TASK DETAILS
Say how many lines in the data below contain the word "prediction", and give no other text.

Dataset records
"""

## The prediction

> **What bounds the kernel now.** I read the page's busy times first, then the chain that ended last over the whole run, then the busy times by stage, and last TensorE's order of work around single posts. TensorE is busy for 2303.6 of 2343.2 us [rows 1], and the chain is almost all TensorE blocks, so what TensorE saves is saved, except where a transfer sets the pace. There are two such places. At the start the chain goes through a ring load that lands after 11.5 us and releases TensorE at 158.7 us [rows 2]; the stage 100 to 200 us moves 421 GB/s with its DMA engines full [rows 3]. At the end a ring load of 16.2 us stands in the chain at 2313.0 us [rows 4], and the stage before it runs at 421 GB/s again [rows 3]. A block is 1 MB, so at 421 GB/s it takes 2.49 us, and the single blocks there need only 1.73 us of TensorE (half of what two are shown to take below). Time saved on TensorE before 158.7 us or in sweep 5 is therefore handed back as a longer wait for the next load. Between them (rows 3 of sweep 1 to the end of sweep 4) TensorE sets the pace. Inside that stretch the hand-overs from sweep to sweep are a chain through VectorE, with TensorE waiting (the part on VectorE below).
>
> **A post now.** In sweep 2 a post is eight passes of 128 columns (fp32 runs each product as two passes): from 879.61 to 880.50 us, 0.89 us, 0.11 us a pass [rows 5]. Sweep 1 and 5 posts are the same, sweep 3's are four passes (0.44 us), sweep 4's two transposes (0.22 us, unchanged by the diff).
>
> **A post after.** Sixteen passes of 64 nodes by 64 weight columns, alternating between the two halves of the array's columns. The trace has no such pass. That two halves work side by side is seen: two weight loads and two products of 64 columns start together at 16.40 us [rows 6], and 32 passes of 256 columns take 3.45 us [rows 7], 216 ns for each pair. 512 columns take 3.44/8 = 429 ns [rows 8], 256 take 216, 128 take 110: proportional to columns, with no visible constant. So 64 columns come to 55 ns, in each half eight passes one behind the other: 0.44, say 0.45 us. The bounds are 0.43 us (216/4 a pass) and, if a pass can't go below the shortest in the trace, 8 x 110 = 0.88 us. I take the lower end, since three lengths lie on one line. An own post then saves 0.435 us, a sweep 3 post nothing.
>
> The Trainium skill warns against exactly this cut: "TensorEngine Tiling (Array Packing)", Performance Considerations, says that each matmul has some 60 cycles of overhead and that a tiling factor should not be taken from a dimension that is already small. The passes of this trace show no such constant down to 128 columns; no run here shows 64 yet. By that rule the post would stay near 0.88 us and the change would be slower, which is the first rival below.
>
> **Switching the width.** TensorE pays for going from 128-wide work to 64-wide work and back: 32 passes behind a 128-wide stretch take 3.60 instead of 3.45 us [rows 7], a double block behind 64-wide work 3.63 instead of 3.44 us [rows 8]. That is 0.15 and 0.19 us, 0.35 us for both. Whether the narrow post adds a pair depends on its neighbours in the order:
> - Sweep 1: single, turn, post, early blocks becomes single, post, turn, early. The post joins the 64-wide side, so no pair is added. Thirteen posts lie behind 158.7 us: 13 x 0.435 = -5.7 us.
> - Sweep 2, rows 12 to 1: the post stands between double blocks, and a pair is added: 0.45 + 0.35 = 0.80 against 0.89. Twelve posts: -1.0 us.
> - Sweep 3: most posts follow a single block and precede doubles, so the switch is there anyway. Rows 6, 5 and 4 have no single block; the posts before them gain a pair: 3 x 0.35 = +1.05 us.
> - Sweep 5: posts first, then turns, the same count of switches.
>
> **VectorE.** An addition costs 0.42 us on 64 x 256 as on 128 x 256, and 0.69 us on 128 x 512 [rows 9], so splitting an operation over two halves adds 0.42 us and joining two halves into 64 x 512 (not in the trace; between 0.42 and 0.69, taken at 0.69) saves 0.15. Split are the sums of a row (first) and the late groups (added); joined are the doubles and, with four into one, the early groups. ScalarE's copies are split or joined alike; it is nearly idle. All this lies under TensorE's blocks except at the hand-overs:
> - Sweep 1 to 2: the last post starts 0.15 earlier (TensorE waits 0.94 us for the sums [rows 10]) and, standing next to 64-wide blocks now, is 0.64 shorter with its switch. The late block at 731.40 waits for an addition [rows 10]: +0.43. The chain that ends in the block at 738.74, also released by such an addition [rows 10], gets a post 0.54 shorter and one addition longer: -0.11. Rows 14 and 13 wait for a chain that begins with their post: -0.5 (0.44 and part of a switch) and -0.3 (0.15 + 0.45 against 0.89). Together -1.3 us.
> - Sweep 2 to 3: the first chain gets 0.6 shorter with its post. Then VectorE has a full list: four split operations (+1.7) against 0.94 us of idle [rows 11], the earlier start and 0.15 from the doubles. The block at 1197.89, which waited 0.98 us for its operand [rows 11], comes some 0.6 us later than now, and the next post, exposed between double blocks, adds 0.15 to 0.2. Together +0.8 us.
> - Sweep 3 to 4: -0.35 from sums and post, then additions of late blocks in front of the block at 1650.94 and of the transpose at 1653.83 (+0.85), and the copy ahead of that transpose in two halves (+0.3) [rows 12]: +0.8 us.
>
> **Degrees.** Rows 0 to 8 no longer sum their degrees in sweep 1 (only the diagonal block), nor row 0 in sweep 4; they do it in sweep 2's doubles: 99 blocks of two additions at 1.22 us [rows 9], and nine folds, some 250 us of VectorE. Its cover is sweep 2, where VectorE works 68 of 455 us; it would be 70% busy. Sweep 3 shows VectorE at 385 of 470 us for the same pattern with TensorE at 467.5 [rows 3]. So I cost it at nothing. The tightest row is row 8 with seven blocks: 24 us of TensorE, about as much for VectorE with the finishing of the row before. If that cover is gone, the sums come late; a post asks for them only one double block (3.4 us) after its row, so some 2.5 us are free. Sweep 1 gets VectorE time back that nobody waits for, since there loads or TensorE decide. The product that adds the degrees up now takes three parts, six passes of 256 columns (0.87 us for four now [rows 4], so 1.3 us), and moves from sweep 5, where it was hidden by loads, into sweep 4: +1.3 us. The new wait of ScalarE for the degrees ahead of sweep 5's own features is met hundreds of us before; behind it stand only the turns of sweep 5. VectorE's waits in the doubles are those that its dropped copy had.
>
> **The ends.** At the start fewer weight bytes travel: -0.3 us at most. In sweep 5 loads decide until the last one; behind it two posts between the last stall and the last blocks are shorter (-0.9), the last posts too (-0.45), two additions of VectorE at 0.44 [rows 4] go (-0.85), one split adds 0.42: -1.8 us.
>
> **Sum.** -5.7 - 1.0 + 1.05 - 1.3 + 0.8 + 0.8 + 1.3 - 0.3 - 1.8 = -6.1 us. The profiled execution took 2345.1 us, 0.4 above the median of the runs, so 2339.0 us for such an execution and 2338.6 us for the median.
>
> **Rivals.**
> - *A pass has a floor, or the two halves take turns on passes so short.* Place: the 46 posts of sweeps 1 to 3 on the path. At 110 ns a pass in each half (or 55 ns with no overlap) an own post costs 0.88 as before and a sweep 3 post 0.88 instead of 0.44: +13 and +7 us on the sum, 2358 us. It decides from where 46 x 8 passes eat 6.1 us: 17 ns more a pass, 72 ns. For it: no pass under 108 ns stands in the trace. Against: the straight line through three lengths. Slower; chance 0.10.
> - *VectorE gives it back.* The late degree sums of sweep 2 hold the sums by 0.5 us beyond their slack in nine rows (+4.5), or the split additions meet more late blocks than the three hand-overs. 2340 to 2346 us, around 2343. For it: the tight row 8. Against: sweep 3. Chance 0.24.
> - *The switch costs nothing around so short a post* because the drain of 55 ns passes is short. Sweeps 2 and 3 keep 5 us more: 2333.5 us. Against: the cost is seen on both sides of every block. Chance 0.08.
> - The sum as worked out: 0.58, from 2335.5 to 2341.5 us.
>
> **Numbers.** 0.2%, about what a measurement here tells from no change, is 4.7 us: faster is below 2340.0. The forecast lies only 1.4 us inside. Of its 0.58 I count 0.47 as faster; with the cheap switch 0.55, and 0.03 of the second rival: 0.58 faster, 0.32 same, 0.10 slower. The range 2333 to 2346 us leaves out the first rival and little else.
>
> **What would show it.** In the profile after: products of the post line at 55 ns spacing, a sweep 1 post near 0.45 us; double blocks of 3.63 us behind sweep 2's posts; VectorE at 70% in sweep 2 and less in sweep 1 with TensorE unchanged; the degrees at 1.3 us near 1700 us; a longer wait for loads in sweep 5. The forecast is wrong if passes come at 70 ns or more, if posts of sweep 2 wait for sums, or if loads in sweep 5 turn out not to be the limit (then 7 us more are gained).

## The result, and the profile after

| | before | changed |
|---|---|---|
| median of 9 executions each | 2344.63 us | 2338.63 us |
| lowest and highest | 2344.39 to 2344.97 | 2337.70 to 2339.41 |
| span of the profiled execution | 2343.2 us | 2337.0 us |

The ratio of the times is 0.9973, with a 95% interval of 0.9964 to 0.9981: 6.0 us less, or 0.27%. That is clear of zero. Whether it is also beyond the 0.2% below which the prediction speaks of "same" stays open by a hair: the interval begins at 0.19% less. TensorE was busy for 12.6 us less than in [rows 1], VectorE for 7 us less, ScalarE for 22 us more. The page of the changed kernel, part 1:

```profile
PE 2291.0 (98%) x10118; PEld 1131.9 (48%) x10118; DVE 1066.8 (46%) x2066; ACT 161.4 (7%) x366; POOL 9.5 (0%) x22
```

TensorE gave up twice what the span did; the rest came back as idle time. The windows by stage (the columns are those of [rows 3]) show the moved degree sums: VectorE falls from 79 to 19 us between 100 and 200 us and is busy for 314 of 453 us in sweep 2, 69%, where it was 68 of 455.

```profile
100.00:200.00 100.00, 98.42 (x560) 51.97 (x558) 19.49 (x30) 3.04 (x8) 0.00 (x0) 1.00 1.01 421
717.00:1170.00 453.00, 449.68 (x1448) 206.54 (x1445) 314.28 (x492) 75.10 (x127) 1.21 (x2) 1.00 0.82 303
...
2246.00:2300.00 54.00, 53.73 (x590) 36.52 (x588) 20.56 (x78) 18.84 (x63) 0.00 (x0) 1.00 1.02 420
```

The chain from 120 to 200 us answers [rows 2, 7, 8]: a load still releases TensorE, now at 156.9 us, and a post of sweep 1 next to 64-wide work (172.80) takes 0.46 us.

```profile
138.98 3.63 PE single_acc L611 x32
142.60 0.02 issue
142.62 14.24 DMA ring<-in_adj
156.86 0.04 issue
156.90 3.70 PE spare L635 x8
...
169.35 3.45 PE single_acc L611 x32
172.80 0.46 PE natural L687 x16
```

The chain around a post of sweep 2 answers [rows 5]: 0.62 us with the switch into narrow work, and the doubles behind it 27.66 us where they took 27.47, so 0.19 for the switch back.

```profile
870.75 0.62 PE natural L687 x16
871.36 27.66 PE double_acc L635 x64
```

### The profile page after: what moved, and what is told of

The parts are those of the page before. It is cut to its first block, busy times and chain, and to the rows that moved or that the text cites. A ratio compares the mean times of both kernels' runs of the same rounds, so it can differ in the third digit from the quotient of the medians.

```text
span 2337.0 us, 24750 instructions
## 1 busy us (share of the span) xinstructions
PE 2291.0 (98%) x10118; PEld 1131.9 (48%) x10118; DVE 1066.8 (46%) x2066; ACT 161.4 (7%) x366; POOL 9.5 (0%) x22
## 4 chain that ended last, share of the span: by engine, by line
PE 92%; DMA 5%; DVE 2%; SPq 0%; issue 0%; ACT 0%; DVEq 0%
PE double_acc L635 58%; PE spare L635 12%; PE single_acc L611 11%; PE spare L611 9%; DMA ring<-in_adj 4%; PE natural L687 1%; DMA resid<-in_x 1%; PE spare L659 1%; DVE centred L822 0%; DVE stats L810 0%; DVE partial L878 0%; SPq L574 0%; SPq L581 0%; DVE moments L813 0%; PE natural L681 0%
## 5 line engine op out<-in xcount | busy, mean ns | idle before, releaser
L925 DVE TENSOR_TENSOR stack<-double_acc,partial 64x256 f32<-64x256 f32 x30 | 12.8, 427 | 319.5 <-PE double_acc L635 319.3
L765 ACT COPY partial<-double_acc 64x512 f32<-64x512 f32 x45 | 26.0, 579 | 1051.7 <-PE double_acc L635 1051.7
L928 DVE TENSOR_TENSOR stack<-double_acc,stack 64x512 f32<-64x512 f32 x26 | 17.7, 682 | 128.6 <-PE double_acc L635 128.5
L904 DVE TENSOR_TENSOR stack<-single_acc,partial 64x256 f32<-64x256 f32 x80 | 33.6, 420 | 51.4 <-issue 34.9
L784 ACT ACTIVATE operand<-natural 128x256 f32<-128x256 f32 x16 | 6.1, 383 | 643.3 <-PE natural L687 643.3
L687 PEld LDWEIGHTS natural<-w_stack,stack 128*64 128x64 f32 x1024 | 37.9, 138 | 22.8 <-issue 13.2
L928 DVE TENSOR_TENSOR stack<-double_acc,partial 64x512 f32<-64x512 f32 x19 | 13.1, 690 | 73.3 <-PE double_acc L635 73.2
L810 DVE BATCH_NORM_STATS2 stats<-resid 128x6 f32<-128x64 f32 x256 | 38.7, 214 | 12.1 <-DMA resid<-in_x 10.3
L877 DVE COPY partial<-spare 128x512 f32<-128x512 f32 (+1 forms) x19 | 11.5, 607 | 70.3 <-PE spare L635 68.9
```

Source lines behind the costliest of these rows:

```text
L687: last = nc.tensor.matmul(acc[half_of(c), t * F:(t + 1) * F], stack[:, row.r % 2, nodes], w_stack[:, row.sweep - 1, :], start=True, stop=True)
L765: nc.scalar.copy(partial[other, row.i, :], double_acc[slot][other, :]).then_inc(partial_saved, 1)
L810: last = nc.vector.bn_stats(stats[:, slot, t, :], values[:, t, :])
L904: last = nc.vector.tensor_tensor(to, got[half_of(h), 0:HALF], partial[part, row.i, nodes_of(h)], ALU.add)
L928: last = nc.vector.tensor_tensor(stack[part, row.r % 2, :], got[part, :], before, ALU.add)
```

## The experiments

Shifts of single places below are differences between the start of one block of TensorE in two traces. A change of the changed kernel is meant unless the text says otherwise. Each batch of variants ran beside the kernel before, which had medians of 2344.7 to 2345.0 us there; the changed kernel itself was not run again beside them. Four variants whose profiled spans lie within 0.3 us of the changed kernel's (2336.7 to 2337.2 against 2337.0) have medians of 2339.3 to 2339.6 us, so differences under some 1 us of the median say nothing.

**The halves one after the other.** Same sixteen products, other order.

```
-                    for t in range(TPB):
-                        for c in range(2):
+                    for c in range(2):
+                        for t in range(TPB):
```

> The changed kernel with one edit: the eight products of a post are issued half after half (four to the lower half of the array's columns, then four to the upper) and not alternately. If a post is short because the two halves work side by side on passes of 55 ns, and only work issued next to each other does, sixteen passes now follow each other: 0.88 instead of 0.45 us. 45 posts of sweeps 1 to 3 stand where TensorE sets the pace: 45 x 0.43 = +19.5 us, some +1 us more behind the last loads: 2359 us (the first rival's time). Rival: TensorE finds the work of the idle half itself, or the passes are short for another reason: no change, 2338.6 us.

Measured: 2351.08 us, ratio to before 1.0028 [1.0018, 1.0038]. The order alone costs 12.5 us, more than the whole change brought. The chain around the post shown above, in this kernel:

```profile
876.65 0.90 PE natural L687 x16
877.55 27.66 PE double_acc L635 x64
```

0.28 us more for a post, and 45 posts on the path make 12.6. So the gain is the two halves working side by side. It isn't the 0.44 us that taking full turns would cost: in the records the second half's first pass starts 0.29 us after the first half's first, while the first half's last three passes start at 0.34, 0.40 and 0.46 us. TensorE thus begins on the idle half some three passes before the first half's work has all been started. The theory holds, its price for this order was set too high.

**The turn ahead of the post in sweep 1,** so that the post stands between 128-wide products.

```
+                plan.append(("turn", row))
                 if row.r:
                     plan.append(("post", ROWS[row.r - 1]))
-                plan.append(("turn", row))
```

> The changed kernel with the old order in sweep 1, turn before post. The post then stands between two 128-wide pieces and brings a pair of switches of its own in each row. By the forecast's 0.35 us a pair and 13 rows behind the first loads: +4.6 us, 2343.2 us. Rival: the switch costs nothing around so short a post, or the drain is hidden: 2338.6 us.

"""

SOLUTION
2